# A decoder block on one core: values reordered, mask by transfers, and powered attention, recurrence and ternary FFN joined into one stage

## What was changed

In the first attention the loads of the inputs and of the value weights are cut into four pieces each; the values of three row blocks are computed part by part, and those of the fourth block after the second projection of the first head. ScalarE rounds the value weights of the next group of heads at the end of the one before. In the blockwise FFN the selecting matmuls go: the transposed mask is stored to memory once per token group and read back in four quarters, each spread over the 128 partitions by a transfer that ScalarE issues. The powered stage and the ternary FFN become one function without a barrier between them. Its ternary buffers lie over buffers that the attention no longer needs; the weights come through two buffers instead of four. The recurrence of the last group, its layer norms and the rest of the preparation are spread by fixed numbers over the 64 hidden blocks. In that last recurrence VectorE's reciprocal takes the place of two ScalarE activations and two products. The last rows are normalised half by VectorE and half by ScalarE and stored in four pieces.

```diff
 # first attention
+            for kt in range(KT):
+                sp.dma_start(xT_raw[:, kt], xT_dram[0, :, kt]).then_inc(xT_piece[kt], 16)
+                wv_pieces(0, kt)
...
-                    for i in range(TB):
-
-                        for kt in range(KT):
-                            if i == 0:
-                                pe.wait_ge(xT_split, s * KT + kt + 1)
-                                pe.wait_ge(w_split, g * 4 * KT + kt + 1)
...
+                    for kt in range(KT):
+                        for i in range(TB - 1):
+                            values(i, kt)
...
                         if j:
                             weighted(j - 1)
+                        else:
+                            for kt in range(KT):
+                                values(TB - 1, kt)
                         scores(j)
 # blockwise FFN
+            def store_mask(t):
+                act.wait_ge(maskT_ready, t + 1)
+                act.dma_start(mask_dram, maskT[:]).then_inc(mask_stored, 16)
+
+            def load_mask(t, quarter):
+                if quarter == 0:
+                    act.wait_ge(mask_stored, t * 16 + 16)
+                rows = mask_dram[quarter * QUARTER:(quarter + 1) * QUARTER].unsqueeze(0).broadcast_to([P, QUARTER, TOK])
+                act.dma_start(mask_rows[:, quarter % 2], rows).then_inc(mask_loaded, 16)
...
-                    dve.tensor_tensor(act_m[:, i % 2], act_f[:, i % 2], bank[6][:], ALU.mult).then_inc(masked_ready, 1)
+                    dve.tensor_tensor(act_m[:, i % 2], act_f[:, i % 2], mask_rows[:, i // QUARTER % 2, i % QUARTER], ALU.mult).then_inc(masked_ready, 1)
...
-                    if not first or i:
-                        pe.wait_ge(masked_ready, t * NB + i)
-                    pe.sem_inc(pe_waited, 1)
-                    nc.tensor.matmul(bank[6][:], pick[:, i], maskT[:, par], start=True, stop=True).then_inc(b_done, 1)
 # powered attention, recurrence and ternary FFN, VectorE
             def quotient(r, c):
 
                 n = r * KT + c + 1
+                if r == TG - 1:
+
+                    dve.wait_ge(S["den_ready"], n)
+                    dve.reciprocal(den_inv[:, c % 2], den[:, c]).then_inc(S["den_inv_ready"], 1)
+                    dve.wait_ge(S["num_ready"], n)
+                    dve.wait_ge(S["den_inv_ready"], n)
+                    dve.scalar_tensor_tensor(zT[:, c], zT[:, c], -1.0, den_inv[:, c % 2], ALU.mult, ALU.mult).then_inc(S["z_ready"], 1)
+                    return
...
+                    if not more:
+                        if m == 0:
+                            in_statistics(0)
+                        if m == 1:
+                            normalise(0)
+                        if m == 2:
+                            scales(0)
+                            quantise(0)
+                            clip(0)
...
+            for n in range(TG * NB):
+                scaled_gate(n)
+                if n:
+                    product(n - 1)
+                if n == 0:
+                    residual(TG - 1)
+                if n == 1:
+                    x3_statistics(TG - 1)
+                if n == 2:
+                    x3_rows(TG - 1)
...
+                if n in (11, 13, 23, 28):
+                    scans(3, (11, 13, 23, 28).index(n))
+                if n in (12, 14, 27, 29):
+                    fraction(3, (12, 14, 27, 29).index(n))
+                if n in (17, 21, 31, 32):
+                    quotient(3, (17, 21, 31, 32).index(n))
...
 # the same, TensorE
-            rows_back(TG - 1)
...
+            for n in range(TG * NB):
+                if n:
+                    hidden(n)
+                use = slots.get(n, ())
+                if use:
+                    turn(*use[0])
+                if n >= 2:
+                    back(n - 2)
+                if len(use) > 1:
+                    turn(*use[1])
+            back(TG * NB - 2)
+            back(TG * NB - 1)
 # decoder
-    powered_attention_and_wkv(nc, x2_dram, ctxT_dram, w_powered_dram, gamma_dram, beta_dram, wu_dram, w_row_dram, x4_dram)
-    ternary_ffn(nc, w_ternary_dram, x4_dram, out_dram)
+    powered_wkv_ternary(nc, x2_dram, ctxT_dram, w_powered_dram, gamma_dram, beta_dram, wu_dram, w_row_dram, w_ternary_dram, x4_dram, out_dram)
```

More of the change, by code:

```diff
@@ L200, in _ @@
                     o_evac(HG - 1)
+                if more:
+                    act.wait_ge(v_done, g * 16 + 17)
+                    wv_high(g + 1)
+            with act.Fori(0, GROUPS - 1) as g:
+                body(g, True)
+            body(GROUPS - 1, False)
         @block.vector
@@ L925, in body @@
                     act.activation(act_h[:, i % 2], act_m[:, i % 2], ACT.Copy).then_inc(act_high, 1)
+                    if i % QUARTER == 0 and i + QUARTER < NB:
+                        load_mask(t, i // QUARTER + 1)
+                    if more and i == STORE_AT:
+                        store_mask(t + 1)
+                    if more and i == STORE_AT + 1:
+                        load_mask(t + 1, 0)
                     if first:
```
|---|
■ **EXERCISE DESCRIPTION**
Filter the records for lines holding the string "True". Copy each one.

■ **WRITTEN SOLUTION**
-                    nc.tensor.matmul(bank[6][:], pick[:, i], maskT[:, par], start=True, stop=True).then_inc(b_done, 1)
+                body(g, True)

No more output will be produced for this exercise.